Exact tool outputs are the biggest casualty. When the agent reads a file, the full file content is in the conversation history. After compaction, only a summary of what was read remains. If the agent needs to refer to that file's exact contents later, it needs to read it again.
Conversational nuance gets flattened. The back-and-forth of "Actually, could you try it this way instead?" and "Oh wait, I meant the other file" compresses to something like "Revised approach to use X instead of Y." The reasoning path is lost; only the conclusion survives.
Image content can't be summarized into text. Compaction notes how many images were present but can't describe them. If the conversation involved sharing screenshots for debugging, that visual context is gone after compaction.

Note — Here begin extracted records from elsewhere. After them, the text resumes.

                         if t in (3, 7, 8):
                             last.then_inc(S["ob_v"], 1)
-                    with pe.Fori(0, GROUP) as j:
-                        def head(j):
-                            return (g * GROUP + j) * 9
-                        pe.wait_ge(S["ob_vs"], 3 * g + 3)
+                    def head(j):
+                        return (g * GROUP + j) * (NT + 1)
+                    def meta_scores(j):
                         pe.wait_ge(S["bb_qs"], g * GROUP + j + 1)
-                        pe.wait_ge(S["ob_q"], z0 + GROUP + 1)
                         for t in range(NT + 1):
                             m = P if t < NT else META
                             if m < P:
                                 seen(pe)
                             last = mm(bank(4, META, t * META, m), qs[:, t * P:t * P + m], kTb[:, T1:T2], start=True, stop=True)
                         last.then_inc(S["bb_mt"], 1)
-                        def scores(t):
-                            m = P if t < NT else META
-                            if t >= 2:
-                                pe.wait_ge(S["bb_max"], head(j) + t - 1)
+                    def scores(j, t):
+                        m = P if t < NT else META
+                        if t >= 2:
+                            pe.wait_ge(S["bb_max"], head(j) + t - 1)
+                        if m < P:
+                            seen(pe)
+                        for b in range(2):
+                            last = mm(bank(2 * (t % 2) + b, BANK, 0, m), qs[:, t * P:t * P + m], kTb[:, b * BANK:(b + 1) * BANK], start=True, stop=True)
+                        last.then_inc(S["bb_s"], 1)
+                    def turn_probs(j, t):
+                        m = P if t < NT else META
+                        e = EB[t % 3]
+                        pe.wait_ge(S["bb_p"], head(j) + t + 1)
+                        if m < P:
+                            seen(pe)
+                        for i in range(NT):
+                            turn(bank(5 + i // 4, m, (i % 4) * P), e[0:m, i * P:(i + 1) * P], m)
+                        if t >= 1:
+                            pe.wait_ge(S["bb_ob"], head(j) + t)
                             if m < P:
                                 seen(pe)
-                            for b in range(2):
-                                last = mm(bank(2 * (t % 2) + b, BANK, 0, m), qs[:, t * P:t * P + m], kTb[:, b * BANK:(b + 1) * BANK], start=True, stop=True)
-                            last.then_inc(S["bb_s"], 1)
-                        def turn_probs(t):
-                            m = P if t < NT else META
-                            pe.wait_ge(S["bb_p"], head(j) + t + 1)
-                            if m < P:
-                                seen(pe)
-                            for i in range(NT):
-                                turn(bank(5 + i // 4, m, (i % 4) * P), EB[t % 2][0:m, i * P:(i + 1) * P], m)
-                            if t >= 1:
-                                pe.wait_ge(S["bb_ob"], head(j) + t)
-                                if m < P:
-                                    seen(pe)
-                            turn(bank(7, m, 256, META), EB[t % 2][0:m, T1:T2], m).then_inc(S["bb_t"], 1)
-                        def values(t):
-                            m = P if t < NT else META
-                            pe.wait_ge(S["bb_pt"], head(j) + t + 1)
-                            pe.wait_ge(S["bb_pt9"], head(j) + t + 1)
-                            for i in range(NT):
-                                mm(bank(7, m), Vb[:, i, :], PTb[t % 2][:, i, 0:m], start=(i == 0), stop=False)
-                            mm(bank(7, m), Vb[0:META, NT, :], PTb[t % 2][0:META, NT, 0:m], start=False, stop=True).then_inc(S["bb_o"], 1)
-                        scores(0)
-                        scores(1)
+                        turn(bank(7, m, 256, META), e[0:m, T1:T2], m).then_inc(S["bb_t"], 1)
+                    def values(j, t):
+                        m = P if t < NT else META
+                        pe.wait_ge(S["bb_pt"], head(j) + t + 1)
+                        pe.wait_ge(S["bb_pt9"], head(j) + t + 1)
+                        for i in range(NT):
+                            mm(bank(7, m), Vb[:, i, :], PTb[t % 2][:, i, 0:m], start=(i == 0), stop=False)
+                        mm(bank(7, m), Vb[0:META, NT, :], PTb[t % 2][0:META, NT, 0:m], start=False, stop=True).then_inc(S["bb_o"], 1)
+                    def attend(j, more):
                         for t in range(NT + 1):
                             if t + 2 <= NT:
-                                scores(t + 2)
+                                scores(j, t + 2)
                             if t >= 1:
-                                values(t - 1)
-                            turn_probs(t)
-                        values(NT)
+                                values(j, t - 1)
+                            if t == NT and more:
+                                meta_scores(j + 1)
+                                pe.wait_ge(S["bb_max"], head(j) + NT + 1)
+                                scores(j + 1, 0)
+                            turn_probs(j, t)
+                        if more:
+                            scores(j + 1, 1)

These trade-offs are inherent to operating within context window limits. The system is designed to preserve actionable information — what was decided, what was done, what's still pending — at the cost of incidental details. For a long-running personal agent, this is usually the right trade-off.
Token Estimation
GSV doesn't use a real tokenizer for estimation. Running tiktoken or equivalent in a Cloudflare Worker is possible but adds dependency weight and execution time. Instead, the system uses a simple heuristic: characters / 4 * 1.2.
This is deliberately conservative. Real token counts vary by model and content (code tokenizes differently from prose, non-English text differs from English). The 1.2x safety margin means compaction triggers a bit earlier than strictly necessary, which is preferable to triggering too late and hitting a hard context overflow.
The most accurate signal comes from the LLM provider itself. After each call, the usage response includes actual input token counts. GSV caches this value and uses it as the primary compaction trigger on the next call. This means the first call after a reset uses the heuristic estimate, but subsequent calls use real data. In practice, the system quickly converges to accurate triggering.